Directions for this task:
Copy exactly the lines of the data below that run from the line holding "The version passed the check." through the line holding "HID], F32, at=work_at)]", both ends included.

Provided entries:
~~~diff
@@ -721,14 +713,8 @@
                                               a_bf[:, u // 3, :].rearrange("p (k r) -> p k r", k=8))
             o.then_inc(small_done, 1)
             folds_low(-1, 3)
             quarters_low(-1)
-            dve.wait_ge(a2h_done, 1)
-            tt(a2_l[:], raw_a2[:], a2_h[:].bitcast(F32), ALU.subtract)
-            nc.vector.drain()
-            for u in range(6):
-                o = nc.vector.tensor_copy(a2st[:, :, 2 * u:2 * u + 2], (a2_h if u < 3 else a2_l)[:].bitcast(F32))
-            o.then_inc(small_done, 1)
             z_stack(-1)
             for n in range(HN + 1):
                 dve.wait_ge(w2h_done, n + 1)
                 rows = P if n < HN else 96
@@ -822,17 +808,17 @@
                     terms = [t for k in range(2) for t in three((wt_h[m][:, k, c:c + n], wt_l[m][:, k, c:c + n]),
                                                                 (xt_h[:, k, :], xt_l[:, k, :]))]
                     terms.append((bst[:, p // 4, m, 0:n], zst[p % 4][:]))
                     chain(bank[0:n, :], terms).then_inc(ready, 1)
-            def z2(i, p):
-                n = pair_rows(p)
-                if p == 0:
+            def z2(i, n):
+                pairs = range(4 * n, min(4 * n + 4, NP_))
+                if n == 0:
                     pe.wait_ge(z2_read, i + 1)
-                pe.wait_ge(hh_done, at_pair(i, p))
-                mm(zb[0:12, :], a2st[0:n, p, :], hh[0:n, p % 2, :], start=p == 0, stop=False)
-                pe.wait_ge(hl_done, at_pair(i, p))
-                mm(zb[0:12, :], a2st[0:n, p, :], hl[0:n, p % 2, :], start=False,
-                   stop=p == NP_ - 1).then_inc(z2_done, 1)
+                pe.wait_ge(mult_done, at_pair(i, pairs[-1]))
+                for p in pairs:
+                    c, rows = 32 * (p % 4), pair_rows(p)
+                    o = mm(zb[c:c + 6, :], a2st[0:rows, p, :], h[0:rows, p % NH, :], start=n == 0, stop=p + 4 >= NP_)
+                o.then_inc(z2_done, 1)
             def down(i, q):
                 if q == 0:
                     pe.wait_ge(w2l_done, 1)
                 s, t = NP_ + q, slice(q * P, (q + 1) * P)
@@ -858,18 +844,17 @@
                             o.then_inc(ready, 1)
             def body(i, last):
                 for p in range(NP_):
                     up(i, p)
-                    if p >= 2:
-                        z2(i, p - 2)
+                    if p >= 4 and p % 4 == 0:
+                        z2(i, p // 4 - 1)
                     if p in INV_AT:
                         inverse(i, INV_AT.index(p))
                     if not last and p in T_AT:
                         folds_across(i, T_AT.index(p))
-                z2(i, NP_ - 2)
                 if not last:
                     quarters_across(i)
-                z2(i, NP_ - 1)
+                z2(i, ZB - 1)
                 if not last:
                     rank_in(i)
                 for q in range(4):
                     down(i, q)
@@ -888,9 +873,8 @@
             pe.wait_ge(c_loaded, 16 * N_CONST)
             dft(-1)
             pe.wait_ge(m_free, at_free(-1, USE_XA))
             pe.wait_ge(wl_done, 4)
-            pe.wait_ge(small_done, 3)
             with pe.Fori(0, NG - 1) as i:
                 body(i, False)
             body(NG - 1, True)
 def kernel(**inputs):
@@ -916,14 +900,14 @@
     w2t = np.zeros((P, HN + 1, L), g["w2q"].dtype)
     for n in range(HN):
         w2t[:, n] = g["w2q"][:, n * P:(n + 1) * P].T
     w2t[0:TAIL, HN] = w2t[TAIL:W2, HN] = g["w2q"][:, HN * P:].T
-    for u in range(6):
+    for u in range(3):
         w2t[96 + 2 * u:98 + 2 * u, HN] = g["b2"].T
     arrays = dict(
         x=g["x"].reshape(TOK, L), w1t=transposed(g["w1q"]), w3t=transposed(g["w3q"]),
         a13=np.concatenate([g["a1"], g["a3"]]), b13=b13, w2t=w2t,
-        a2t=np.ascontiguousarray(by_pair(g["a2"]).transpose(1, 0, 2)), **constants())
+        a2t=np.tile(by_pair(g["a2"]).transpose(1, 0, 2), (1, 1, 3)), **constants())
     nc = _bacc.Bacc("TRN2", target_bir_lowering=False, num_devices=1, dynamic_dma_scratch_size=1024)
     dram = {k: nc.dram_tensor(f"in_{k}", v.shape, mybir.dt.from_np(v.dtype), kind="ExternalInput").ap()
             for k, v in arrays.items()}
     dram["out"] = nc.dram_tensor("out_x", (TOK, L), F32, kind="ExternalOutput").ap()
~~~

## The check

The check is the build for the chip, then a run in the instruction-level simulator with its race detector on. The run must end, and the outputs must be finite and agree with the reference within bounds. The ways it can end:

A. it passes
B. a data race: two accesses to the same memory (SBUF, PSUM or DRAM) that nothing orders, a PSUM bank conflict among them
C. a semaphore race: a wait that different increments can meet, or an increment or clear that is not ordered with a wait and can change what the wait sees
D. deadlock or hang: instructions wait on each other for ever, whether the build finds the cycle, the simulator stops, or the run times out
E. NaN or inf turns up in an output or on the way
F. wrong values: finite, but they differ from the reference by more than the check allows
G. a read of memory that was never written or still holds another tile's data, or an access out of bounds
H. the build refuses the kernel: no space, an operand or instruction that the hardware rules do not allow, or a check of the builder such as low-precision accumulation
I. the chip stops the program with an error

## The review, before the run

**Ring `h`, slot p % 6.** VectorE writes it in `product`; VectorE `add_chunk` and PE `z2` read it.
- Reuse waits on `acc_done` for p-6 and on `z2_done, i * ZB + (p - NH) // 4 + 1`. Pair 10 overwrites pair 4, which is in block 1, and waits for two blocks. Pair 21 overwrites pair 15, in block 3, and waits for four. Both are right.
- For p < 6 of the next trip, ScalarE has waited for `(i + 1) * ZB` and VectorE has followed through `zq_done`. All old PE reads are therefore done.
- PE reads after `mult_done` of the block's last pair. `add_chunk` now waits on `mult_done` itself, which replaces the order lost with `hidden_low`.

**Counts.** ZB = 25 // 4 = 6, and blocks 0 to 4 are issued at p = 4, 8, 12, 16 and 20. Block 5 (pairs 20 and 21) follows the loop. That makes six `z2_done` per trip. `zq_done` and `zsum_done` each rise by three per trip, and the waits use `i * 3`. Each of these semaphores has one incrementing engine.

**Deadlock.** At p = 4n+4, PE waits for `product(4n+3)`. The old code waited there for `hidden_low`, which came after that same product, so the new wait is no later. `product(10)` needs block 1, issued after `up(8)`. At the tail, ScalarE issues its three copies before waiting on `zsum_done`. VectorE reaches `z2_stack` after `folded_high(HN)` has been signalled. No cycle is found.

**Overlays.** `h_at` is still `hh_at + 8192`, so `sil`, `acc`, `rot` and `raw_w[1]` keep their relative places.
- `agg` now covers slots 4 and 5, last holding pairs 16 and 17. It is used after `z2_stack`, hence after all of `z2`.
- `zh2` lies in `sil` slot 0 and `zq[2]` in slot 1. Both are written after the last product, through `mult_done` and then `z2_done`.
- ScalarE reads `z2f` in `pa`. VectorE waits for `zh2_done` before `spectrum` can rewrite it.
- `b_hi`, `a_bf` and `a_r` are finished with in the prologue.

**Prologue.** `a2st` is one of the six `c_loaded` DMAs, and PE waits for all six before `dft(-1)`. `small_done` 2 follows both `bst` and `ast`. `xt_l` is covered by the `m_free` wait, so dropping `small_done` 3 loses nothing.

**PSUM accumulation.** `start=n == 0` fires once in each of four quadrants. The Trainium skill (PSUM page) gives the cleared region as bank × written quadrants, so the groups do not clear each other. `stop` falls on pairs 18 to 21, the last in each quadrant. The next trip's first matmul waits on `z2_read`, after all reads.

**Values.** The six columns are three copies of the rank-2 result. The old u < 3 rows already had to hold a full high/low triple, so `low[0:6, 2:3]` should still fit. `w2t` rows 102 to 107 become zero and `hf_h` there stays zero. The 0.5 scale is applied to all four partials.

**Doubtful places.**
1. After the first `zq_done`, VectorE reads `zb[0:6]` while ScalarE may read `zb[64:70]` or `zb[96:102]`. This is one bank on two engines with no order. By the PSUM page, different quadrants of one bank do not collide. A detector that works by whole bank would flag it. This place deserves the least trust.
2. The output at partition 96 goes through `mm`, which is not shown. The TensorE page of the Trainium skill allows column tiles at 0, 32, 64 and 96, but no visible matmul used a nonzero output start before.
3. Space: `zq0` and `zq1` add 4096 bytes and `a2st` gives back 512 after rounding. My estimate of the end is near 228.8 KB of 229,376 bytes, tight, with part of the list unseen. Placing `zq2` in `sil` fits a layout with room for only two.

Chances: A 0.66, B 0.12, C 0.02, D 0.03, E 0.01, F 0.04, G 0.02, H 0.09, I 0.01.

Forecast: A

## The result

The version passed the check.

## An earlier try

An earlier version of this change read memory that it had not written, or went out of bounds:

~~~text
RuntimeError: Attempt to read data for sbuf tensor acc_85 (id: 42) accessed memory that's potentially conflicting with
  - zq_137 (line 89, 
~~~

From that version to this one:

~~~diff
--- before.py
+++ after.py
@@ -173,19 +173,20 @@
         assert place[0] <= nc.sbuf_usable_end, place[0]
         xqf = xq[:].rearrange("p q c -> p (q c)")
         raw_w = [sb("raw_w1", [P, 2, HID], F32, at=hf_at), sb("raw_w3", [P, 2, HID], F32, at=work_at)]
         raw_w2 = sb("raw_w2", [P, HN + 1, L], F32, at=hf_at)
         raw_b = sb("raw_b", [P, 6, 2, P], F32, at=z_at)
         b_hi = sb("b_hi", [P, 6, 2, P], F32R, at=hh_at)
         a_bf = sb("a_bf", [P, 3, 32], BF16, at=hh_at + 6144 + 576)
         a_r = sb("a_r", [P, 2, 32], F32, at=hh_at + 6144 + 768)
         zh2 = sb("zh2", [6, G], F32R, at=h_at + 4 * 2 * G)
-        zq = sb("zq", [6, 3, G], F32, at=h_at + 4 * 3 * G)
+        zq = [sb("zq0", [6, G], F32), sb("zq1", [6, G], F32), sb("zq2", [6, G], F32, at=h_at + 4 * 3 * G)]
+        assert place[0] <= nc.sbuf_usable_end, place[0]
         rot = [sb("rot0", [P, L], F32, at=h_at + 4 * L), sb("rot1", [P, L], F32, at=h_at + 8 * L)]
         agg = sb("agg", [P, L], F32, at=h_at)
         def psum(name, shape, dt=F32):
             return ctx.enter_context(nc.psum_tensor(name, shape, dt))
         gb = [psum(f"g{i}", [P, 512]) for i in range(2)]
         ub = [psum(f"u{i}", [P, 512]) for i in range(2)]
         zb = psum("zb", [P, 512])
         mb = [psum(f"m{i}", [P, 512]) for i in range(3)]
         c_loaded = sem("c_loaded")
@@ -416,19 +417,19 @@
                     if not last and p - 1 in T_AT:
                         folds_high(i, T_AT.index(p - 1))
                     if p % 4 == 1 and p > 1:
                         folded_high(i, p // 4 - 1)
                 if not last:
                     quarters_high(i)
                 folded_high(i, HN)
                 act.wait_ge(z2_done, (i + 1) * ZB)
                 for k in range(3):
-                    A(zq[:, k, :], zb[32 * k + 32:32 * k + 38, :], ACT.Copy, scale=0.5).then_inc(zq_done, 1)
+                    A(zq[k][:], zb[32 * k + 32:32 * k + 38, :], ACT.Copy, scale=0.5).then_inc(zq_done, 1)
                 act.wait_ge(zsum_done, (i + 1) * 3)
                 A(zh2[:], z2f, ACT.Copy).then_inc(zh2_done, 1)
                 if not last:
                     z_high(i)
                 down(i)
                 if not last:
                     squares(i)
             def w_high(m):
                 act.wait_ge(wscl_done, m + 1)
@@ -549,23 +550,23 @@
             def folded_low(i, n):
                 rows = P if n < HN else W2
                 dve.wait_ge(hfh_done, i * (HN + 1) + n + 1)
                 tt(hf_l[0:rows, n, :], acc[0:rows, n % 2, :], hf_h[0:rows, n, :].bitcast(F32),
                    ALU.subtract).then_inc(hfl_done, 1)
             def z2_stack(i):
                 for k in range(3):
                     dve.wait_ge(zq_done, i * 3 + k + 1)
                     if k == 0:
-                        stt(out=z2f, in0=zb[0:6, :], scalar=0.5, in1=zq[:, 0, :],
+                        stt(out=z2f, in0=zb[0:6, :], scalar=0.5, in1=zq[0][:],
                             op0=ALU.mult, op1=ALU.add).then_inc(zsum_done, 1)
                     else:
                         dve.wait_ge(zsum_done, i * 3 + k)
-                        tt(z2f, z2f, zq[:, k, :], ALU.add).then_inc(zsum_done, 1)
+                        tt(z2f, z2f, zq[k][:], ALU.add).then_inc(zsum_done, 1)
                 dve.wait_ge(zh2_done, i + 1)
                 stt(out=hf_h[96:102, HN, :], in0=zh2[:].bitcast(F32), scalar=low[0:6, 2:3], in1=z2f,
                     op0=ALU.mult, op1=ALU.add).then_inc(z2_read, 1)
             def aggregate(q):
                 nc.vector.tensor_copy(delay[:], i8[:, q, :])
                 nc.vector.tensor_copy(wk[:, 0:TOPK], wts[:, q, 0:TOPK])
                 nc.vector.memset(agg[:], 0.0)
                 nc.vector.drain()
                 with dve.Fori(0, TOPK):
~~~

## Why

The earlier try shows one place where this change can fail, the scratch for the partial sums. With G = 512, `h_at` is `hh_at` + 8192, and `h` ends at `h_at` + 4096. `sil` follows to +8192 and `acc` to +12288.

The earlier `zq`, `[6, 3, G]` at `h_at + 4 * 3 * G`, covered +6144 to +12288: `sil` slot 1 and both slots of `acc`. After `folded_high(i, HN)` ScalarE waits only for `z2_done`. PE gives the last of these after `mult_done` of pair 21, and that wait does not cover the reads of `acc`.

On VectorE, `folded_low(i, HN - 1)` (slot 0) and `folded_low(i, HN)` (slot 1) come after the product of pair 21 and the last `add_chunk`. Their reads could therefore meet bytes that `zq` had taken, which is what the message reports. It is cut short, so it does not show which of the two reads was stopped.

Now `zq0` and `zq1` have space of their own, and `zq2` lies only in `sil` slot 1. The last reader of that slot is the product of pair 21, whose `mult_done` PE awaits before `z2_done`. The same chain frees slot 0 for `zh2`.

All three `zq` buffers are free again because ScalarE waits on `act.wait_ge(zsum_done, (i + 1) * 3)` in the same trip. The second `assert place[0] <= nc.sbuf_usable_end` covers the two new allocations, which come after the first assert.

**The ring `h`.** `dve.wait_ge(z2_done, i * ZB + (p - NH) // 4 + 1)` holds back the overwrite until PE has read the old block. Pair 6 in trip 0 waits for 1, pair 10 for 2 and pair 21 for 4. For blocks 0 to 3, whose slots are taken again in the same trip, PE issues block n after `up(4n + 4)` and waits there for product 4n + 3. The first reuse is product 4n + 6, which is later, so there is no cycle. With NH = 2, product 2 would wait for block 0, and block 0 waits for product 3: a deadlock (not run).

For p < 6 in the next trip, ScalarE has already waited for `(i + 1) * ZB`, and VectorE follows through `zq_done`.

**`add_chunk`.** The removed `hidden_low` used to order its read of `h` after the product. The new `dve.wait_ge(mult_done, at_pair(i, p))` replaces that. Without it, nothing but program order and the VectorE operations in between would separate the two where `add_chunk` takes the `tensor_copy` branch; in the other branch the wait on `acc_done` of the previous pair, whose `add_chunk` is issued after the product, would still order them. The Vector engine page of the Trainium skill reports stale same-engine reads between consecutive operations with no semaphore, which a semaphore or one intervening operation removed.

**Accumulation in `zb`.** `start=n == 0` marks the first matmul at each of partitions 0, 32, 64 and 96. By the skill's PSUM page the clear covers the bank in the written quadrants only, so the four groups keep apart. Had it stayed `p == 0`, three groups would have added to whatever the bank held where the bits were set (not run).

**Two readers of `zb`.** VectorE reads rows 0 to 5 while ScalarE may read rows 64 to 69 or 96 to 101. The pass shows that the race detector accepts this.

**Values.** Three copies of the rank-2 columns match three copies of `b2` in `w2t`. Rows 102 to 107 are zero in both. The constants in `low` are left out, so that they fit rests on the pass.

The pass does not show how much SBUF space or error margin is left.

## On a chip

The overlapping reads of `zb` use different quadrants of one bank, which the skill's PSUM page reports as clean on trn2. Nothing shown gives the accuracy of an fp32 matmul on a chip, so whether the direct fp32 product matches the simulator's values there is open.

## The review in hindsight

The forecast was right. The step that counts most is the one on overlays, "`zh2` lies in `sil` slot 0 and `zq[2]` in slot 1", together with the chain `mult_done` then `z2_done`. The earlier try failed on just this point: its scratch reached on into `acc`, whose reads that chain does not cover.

Written answer:
The version passed the check.

## An earlier try

An earlier version of this change read memory that it had not written, or went out of bounds:

~~~text
RuntimeError: Attempt to read data for sbuf tensor acc_85 (id: 42) accessed memory that's potentially conflicting with
  - zq_137 (line 89, 
~~~

From that version to this one:

~~~diff
--- before.py
+++ after.py
@@ -173,19 +173,20 @@
         assert place[0] <= nc.sbuf_usable_end, place[0]
         xqf = xq[:].rearrange("p q c -> p (q c)")
         raw_w = [sb("raw_w1", [P, 2, HID], F32, at=hf_at), sb("raw_w3", [P, 2, HID], F32, at=work_at)]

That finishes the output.